20数年前、心臓に問題があることが分かった父は、牧師生涯の最後を郷里で過ごす、郷里の人々に福音を伝える務めに導かれます。
90歳を過ぎた母親(私から見れば祖母)や長兄、長姉をはじめ、家族親族が次々と信仰に導かれました。
父が献身を決意したのは、郷里に福音を伝えたいという思いだったので、その願いが叶えられたのです。

心臓で入退院を繰り返し、11年前に心臓の弁を取り換え、冠状動脈にバイパスを作る大手術。
直後、ペースメーカーもつけました。
動脈乖離という死の谷も通りました。
その都度守られたのは、背後の祈りと、まだ使命があるという神の御旨だったのでしょう。

その後、道を後進に譲って引退し、7年前に福岡に移り住みました。
市営住宅での生活でしたが、両親ともに心臓が弱って来たことから、妹夫婦が同居を決断、別の妹も加わって、3家族の共同生活をしていました。

葬儀03そういう中で、高松常磐町教会の伝道開始50周年記念、東八幡教会の教会組織50周年記念の集会に講師として呼ばれ、メッセージをしました。
父の説教が長いのは有名だったと思います。
弔辞で、南名古屋教会の的埜兄、東八幡教会の奥田先生が言われたとおりです。
 


葬儀04私も、父の説教の内容は殆ど覚えておりませんが、話が長かったこと、よく説教中に寝ていたことは、忘れられない思い出です。
ただ、十字架にかかって贖いの死を遂げられた主イエスを仰ぎ、その福音をまっすぐに語り続けていました。
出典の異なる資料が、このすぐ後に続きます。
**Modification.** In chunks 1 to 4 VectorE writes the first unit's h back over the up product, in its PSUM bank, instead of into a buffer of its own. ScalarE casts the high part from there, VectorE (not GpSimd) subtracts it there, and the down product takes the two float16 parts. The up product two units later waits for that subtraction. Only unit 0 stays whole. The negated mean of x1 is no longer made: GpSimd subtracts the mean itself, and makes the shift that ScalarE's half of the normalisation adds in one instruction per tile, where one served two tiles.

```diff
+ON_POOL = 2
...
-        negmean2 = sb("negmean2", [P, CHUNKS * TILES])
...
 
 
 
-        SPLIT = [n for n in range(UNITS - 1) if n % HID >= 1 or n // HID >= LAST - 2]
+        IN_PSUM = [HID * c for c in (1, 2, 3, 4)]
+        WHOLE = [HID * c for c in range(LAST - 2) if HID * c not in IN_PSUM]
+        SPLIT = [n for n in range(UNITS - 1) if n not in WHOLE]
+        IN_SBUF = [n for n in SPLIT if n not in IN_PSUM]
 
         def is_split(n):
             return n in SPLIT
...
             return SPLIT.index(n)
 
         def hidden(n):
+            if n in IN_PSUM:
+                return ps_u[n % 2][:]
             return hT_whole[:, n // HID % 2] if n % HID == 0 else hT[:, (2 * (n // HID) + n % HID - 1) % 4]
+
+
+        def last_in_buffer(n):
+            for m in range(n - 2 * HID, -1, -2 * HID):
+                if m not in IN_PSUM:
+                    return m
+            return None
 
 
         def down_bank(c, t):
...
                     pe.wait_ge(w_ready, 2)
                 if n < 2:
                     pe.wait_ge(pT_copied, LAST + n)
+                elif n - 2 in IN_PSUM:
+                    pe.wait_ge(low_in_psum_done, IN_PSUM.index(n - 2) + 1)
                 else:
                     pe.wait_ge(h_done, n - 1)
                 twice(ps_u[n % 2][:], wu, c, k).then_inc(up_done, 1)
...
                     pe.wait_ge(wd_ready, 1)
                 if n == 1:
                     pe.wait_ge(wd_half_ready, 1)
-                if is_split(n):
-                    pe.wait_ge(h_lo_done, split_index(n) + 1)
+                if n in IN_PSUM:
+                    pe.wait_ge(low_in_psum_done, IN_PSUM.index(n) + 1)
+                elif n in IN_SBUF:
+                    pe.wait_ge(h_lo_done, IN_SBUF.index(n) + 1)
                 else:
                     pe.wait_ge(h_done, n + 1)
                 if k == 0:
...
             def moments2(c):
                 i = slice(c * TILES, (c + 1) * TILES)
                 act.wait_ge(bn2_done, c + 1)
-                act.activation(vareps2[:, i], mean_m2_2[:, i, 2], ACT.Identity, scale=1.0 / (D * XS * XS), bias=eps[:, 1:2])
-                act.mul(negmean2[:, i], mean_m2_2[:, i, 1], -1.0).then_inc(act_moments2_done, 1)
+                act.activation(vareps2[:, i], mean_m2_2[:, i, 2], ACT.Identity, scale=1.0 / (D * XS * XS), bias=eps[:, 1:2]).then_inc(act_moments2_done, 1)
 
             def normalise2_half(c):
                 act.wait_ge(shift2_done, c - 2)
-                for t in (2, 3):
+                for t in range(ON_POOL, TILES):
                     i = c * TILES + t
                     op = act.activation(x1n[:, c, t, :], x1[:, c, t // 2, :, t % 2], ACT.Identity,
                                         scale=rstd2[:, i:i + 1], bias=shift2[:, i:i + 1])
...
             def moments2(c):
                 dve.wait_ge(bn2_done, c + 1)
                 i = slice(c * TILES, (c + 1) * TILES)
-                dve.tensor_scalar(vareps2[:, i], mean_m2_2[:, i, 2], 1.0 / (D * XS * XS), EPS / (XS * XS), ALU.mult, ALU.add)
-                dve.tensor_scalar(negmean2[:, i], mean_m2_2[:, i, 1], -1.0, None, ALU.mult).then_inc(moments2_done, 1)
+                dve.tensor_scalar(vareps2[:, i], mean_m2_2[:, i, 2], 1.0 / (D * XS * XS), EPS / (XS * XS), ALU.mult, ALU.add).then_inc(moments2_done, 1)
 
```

6年前の2003年10月に行われた高松の記念集会には、私が同行しました。
講壇に立った父は、すぐに原稿を離れて話し始めました。
これは、長くなるなあと思いました。
予定時間の大半をそれで過ごしました。
どうするんだろうと思いました。
結局、最後に予定の原稿の結論部分だけを話して、講壇を降りました。 時間を気にし、段取りを大切にする人には、許せない暴挙のように思われるかもしれません。
しかし、高松教会の方々は、それを喜んで下さいました。
代表執事?だった今は亡き小森平兄が喜んで下さっていた姿を思い起こします。
社交辞令もあり、すべてを額面通りには受け取れないとしても、私は父の説教を聞き終えて、そこで語るべき言葉が語られた、確かに父はその日、神に立てられた説教者だったと思いました。
話の内容はどうでもよいとは言いませんが、神を信じ、その福音を心底喜んでその喜びを伝えようとする父の思い、その福音を受け取ってほしいと願う父の祈りに偽りはない、その真実に心打たれるんだなあと、今も思います。
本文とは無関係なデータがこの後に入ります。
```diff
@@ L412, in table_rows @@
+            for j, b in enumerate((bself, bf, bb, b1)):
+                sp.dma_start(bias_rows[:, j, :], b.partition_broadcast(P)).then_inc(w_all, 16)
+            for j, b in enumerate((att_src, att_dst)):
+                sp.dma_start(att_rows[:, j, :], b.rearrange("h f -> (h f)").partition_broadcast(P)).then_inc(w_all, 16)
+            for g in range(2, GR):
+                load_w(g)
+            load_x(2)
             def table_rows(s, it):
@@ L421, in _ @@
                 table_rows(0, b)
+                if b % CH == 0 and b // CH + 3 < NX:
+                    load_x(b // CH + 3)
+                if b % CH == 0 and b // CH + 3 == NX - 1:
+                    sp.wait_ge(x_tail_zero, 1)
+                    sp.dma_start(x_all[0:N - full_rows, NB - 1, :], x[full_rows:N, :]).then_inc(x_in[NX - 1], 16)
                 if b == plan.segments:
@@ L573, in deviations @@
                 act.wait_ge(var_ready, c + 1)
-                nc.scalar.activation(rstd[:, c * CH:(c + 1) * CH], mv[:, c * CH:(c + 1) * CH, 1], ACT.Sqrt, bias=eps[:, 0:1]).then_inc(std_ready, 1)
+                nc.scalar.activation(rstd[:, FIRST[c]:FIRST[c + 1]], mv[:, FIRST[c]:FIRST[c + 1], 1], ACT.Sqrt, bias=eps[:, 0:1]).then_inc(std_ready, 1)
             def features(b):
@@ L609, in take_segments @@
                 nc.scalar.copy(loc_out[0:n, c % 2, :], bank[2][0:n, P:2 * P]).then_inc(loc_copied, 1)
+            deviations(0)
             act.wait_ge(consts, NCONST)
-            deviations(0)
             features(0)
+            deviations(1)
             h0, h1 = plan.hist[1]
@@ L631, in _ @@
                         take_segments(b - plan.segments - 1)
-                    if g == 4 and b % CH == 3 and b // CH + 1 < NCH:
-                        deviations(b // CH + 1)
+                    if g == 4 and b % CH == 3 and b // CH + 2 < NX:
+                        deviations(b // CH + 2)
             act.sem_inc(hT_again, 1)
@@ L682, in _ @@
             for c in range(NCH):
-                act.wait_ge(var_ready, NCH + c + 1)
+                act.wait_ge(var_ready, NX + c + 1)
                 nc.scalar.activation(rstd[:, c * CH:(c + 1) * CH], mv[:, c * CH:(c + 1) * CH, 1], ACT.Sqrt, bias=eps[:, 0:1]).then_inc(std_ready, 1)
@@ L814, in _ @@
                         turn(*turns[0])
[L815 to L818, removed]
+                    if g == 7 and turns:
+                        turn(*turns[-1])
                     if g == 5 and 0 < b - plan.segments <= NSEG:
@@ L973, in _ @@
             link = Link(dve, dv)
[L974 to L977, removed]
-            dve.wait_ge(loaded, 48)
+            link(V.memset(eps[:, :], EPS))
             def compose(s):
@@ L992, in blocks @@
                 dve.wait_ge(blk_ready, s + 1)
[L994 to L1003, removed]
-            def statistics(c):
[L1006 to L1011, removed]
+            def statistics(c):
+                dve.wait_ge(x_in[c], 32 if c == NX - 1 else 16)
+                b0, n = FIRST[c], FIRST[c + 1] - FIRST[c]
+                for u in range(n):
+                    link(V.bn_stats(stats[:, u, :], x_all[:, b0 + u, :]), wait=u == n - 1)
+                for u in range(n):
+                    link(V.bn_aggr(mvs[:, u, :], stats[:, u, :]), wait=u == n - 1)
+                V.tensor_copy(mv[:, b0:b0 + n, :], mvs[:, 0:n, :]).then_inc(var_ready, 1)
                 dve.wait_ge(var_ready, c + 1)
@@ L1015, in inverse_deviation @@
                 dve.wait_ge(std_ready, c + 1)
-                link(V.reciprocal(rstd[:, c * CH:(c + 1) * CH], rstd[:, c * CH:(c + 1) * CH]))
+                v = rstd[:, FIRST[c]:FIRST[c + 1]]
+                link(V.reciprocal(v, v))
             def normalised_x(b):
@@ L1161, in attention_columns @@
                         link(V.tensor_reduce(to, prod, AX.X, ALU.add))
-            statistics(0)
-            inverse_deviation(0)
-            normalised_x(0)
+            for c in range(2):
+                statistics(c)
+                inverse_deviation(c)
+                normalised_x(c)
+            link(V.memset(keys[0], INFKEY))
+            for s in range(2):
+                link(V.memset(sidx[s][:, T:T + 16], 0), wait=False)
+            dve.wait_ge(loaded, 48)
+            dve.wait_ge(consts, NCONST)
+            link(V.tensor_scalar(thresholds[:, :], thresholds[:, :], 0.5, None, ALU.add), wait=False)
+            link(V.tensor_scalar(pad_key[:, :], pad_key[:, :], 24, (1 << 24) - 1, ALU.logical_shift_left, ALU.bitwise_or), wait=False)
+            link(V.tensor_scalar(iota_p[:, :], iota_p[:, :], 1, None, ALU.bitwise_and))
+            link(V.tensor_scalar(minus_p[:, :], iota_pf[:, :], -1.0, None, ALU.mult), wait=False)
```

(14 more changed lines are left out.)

最期の時、教会の礼拝に参加することが父の喜びでした。
最後の礼拝出席は、危篤になる直前の12月20日、それはクリスマス礼拝でした。
 
葬儀05広田兄が、教会に来た時はくたびれた表情をしていたのに、教会を出るときには喜びの表情になっていたというように、仰って下さいました。
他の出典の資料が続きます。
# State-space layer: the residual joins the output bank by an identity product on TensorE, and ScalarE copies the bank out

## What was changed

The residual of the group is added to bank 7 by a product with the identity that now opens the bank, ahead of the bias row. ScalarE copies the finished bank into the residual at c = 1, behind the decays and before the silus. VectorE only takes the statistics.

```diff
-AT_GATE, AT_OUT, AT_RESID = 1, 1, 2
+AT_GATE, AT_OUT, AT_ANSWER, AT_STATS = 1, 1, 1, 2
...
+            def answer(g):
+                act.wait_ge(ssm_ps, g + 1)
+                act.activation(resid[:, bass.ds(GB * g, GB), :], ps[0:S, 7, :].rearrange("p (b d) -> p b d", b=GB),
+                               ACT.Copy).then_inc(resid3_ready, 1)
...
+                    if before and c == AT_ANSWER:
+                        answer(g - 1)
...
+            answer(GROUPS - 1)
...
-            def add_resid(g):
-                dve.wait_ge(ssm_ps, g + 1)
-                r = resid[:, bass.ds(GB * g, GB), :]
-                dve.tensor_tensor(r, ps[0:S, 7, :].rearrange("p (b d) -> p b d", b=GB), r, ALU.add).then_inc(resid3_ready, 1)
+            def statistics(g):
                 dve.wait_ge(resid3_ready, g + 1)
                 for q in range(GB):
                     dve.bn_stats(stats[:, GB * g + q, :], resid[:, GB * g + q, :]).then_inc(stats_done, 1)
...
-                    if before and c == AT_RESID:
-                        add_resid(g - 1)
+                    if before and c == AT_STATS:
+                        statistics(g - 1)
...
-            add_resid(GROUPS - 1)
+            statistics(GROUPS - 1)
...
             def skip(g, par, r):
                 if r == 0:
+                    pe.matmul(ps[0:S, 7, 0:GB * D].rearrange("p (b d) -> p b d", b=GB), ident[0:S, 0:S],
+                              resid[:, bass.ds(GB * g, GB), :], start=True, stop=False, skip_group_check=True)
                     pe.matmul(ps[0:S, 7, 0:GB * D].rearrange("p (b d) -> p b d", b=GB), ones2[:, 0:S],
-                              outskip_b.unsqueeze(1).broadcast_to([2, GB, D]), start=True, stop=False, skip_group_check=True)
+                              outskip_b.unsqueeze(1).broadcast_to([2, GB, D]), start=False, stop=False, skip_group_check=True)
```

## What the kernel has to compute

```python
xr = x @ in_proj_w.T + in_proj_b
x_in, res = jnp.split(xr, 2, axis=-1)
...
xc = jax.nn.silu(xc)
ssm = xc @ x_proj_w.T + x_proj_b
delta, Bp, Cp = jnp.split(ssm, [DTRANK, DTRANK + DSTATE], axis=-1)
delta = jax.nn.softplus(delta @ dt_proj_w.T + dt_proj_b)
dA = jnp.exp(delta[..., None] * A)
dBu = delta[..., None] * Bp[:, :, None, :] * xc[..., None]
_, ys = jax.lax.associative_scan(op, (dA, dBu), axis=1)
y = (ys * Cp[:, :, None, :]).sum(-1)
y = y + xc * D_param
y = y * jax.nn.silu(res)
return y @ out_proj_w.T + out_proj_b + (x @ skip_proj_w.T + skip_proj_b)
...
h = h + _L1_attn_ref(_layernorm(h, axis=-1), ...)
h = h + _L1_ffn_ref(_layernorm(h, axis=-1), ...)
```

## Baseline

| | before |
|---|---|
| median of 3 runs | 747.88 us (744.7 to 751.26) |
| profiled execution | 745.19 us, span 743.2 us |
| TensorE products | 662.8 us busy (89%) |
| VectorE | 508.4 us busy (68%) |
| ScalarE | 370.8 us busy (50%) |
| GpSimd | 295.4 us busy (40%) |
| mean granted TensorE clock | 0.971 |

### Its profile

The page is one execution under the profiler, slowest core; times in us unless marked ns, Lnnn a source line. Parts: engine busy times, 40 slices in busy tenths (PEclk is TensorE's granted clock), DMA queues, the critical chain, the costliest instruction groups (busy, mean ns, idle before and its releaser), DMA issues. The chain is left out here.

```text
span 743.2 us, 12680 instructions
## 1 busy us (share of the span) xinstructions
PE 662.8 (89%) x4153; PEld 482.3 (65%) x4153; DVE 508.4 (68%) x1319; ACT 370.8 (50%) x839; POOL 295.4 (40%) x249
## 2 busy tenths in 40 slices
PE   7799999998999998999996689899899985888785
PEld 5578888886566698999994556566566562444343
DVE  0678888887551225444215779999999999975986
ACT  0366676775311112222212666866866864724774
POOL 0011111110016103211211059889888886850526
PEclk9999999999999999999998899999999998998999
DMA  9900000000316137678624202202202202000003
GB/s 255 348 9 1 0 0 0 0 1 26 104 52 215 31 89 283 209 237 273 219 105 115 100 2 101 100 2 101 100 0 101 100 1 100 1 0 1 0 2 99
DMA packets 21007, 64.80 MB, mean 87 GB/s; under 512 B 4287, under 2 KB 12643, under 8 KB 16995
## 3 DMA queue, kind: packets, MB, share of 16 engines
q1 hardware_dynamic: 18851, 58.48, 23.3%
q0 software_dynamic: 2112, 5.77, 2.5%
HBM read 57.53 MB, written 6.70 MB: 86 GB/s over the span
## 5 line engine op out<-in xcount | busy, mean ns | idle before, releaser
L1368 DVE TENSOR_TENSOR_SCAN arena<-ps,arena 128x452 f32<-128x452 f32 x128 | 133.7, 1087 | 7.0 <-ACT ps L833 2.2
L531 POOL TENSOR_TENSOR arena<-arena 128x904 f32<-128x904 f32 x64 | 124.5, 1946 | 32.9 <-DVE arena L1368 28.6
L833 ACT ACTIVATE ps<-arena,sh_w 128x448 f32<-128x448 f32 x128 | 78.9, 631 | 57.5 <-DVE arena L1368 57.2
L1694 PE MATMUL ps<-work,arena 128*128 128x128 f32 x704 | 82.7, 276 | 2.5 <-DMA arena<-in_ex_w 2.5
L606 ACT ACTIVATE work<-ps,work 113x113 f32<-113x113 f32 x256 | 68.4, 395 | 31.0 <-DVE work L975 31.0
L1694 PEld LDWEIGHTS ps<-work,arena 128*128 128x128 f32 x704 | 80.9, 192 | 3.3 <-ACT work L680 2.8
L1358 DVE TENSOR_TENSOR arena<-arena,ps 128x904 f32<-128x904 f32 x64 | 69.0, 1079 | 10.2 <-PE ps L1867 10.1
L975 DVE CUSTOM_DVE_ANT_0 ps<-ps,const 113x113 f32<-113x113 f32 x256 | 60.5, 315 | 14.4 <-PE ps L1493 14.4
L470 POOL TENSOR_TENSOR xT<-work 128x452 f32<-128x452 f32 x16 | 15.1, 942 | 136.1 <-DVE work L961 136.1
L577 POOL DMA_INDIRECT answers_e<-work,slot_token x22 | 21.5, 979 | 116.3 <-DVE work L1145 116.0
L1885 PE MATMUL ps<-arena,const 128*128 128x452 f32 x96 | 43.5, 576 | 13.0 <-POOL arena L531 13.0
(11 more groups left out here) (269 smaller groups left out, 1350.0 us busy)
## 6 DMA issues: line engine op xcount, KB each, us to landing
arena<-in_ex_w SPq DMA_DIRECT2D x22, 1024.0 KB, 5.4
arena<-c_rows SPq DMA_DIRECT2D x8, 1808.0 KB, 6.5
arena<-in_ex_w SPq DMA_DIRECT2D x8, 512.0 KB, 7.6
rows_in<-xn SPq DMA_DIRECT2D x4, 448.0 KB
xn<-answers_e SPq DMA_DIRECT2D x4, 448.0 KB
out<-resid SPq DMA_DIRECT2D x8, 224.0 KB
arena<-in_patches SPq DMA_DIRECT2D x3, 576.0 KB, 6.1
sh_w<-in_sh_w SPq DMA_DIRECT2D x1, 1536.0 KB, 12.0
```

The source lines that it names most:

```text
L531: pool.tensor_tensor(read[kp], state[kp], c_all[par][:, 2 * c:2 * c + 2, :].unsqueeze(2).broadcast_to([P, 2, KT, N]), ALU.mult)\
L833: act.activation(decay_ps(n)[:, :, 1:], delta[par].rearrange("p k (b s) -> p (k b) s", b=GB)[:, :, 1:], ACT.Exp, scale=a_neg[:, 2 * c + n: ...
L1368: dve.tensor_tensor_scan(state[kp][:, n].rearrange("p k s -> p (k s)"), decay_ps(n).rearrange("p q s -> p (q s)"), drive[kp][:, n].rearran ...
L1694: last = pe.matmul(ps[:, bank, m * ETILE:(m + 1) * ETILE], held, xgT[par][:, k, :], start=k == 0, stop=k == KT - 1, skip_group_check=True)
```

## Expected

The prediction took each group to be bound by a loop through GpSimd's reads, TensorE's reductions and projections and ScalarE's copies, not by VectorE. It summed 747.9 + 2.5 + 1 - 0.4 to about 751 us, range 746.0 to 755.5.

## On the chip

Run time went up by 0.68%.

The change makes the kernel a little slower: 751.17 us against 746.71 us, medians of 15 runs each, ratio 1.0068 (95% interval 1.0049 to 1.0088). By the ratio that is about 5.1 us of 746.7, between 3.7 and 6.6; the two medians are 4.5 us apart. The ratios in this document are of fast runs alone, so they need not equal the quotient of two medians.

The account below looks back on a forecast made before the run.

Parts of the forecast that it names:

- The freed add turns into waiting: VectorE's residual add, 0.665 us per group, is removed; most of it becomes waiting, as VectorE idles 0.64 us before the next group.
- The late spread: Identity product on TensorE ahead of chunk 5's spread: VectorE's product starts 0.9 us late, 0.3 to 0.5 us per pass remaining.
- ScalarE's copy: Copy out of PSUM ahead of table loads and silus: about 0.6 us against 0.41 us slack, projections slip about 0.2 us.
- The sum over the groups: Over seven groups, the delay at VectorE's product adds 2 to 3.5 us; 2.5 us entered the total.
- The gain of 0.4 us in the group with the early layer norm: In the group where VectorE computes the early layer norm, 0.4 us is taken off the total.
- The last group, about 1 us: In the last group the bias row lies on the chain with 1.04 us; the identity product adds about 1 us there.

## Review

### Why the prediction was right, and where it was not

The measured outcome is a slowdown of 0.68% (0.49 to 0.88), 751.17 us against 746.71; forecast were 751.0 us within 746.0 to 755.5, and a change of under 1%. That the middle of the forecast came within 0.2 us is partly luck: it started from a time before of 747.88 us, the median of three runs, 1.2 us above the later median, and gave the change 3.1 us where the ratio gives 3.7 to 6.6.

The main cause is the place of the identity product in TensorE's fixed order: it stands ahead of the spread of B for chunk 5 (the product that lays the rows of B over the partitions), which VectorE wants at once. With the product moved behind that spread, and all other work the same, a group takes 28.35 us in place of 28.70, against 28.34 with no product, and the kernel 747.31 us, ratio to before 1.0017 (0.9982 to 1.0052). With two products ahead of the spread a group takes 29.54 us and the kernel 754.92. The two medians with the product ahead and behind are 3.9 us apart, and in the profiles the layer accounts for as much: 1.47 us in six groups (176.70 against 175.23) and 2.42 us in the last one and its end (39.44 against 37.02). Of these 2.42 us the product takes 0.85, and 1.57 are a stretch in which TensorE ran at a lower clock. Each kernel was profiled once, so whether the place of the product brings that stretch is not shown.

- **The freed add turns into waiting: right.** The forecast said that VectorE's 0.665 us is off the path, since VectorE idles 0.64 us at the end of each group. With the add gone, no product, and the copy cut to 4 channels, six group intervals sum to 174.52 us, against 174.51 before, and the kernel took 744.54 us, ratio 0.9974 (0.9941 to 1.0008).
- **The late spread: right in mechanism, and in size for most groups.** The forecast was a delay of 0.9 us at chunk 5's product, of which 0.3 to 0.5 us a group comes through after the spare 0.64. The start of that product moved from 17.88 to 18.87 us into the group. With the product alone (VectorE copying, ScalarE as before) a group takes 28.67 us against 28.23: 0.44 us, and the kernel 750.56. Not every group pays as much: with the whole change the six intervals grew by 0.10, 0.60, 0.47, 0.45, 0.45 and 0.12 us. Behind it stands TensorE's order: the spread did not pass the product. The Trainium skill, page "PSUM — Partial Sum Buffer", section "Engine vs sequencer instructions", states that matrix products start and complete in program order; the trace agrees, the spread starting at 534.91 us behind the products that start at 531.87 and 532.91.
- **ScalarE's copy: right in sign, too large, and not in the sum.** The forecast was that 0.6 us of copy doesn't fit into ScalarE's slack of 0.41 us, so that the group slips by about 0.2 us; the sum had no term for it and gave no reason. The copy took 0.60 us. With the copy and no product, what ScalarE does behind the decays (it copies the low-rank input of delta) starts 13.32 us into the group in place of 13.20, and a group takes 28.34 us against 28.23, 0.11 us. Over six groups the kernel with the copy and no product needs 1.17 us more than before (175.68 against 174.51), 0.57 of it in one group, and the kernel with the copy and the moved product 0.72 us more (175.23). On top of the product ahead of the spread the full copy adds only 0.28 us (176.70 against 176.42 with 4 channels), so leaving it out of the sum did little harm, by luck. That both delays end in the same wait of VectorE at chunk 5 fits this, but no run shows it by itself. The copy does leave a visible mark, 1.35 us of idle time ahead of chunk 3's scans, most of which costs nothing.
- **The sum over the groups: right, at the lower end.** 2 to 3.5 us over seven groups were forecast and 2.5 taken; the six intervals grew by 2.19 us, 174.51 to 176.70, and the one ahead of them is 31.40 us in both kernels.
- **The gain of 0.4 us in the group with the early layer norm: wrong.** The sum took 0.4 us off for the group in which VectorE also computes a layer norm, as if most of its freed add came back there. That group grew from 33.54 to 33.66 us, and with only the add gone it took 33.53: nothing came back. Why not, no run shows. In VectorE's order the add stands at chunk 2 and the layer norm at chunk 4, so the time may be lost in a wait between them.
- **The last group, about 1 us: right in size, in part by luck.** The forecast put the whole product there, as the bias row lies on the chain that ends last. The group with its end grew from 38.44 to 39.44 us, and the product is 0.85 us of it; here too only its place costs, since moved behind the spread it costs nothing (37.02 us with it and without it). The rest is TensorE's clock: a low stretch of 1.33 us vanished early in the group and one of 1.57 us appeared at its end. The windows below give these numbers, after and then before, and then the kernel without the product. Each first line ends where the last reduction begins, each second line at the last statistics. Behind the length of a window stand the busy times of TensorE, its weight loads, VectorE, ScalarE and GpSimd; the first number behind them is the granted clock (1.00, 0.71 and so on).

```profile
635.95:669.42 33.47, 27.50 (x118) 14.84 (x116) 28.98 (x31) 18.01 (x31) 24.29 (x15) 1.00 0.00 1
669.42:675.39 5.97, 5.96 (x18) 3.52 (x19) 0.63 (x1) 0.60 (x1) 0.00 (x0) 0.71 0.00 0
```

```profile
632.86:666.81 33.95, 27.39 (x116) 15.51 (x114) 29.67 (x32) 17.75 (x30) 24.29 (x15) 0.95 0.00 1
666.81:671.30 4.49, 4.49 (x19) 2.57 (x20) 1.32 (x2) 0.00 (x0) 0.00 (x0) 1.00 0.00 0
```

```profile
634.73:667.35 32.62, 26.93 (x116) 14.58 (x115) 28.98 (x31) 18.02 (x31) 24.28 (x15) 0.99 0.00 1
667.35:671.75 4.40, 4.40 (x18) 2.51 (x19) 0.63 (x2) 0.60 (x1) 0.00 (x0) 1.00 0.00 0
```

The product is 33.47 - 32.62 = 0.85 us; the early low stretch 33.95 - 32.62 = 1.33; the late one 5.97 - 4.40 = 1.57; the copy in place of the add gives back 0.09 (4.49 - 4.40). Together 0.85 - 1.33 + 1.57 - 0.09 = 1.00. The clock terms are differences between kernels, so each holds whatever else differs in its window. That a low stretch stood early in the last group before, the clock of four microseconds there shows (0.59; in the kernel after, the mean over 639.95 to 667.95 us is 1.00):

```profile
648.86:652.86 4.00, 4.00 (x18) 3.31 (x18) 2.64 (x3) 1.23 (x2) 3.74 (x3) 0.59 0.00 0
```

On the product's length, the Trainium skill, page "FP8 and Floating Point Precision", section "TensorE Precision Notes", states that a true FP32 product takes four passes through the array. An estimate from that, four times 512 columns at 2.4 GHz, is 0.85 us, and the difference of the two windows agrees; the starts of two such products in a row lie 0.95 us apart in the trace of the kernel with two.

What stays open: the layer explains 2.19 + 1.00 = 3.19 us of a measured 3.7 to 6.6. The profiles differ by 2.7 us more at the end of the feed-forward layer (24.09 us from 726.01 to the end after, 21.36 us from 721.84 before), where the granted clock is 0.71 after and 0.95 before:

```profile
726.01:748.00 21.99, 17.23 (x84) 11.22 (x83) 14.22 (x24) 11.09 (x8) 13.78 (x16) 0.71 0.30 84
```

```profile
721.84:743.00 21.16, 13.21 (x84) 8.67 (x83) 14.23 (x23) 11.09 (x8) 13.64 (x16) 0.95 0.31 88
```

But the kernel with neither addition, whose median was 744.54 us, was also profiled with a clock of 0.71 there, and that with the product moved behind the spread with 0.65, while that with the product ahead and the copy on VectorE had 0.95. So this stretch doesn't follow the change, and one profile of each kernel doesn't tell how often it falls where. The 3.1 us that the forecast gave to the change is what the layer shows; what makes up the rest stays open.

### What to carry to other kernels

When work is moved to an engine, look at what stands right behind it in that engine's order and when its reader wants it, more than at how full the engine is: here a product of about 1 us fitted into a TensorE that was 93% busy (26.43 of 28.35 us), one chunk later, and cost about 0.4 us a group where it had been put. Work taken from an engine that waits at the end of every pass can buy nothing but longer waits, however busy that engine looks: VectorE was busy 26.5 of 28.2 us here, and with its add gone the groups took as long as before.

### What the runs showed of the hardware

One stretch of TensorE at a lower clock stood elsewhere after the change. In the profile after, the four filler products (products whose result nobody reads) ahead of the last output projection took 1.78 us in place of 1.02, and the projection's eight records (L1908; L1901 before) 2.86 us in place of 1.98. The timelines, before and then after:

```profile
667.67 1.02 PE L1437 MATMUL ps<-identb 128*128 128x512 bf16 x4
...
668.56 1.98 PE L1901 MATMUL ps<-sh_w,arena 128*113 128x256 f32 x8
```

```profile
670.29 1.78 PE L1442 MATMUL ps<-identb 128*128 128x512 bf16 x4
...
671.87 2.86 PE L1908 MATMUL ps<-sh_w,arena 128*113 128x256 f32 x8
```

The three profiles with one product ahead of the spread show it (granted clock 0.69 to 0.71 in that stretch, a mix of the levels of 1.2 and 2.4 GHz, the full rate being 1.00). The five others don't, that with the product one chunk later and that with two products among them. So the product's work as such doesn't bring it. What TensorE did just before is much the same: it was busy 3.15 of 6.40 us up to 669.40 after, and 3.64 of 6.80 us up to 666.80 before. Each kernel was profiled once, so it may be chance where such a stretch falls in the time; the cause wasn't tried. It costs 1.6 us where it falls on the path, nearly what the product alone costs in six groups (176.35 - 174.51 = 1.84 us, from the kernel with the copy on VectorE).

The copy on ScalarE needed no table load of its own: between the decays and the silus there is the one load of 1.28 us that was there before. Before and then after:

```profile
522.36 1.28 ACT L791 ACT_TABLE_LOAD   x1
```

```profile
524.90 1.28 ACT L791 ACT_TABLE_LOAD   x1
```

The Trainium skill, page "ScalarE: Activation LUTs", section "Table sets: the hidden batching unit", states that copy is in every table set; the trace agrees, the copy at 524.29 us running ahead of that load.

臨終前に見せたのも、祈りや賛美、聖書の言葉によって強められ、平安を与えられる姿・表情でした。
信仰が父の生き甲斐だったわけです。
 
葬儀06その教会で告別式を営んでいただくことが出来、多くの方にお見送りいただくことが出来て、父は本当に幸せだったなあ、自分たちもそれに肖りたいなあと思います。

最後に、父さん有難う。
皆様、ありがとうございました。